Light Show in Scotland

A beautiful display over Scotland as the aurora borealis light showcase over Orkney in the north to Dumfries and Galloway in the south

Parker Harms, Staff Reporter

Northern Lights’ scientific term is Aurora Borealis (Photo credit to BBC).

What are the Aurora Borealis lights?

The Aurora Borealis is a natural phenomenon caused by geomagnetic storms from the Sun. It can seem as though the sky has rays of light that shimmer and “dance.” Although beautiful, this elegant light show is rather a violent event.

According to Space.com, the lights are made up of energized particles from the sun that crash into the Earth’s upper atmosphere at speeds “of up to 45 million mph (72 million kph).” Luckily, our planet’s magnetic field protects us from the onslaught of seemingly innocent, but harmful lights.

Spotted in Scotland

Astronomer Steve Owens stated that the Sun was going to be emerging from a quiet phase in the star’s 11-year cycle of celestial activity, according to BBC. He states that with the Sun heading out of a minimum to a maximum activity cycle over the next several years, which will increase the chance of people being able to see the space weather phenomenon.

Owens told BBC Radio Scotland’s Good Morning Scotland that going to an area farther away from light pollution in northern Scotland gave people in the UK the greatest chance for seeing the aurora – if skies are clear, if weather permitted and if the sun is active.

Owens states that it is typically only possible for the space weather forecasters to give only a day or two’s notice to the displays of the lights.

“It just so happens at the moment we are heading into a more active phase and last night the Sun was giving off solar flares.”

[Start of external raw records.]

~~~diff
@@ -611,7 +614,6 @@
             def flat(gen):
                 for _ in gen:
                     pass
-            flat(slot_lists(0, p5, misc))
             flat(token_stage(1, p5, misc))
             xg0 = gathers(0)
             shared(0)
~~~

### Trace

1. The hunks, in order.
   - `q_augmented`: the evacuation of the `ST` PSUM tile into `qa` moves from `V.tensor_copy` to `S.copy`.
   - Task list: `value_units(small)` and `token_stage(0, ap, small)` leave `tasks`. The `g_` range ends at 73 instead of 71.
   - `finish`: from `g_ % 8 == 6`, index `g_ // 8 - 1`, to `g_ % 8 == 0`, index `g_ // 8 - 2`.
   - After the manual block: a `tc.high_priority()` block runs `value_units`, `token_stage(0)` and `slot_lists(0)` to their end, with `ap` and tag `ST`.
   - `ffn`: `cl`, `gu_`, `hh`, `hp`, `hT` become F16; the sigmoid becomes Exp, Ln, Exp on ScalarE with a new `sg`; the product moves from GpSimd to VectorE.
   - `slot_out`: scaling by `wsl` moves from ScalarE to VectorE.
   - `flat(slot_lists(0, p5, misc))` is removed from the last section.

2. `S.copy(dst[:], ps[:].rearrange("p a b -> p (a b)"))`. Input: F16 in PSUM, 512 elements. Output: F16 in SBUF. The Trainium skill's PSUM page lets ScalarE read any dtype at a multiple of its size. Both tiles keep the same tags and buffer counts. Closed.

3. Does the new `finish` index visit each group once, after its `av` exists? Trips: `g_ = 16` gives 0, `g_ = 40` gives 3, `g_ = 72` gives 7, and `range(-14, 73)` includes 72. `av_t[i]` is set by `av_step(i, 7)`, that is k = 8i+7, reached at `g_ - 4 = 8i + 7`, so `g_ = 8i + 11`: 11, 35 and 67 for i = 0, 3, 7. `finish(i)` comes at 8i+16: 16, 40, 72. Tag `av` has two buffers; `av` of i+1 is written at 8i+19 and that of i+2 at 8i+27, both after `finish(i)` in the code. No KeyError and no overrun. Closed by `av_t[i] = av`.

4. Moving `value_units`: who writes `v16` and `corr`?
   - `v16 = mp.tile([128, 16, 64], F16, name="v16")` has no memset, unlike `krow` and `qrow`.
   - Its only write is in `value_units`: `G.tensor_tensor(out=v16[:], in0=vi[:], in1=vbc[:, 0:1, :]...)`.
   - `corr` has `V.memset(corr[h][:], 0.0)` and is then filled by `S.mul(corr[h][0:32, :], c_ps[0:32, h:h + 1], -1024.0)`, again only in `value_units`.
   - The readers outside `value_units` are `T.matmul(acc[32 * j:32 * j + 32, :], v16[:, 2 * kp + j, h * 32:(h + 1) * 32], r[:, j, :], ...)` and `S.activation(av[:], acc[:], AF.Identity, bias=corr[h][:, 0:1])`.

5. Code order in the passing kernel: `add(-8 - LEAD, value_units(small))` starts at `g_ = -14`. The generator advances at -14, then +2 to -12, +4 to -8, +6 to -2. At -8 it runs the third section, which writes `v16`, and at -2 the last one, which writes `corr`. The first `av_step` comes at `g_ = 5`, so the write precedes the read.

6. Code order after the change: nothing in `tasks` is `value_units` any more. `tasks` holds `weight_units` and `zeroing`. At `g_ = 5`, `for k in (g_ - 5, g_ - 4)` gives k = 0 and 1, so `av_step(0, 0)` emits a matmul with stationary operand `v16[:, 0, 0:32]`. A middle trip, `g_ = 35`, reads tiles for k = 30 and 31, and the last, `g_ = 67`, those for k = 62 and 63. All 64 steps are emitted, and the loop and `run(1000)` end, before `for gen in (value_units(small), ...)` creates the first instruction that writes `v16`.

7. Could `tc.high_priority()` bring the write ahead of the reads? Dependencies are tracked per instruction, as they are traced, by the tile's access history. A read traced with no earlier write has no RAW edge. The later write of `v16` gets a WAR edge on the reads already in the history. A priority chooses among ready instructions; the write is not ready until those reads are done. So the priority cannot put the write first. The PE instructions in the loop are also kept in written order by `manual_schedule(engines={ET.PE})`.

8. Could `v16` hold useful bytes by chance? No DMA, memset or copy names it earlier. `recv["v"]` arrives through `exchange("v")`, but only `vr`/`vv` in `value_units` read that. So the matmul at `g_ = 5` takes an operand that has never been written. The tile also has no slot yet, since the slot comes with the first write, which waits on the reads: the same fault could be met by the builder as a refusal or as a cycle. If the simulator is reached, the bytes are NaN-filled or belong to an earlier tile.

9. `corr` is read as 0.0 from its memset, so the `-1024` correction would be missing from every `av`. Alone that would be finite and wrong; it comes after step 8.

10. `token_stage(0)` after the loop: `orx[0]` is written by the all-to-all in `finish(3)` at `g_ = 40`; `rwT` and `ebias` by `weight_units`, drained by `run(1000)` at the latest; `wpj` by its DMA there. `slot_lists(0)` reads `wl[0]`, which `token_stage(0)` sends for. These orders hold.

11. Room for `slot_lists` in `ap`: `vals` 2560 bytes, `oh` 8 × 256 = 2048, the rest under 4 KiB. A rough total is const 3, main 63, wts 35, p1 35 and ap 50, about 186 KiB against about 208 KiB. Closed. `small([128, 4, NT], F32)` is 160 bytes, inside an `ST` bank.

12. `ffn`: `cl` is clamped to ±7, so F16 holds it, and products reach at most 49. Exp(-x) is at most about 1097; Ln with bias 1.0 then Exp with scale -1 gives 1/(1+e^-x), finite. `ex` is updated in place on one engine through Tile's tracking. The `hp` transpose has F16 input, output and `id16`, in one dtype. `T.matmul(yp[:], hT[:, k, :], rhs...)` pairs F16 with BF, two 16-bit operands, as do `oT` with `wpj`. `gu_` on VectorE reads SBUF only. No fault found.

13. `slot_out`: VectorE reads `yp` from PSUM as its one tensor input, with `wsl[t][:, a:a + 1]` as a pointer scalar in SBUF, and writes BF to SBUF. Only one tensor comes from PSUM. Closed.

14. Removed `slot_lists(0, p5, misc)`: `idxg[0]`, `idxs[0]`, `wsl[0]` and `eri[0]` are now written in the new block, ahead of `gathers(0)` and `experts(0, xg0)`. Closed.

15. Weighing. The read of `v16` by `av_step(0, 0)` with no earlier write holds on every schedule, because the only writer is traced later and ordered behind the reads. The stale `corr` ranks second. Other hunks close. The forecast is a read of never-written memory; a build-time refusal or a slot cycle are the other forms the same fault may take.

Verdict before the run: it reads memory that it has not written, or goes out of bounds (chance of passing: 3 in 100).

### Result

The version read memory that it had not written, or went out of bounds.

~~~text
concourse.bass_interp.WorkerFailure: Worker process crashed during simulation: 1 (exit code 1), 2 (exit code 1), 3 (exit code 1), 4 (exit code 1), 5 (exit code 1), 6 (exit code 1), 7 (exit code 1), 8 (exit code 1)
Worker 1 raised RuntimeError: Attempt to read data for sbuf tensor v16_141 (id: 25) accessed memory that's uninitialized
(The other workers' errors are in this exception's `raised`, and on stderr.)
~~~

Contributors to BBC Weather Watchers were among the ones that are able to enjoy views of the aurora overnight, including Mon. 14 March 2022.

More about the lights

Here are a few facts about the lights:

  • The earliest suspected recording of the northern lights was in a 30,000-year-old cave painting in France
  • Galileo Galilei devised the name “Aurora Borealis” in 1619
  • The lights were named after the Roman goddess of Dawn, Aurora, and the Greek god of the north wind, Boreas
  • A North American Inuit legend suggests that the northern lights are spirits playing ball with a walrus head, while the Vikings thought the phenomenon was light reflecting off the armor of the Valkyrie (which are the supernatural maidens who brought warriors into the afterlife)
  • A royal astronomer under Babylon’s King Nebuchadnezzar II inscribed his report of the phenomenon on a tablet dated to 567 B.C.
  • The Chinese also note the aurora in a report from 193 B.C.
  • Norwegian scientist Kristian Birkeland conceived the idea that electrons emitted from sunspots created the atmospheric lights after being conducted toward the poles by Earth’s magnetic field. The theory would be proven correct in 1967, but 50 years after Birkeland’s death in 1917.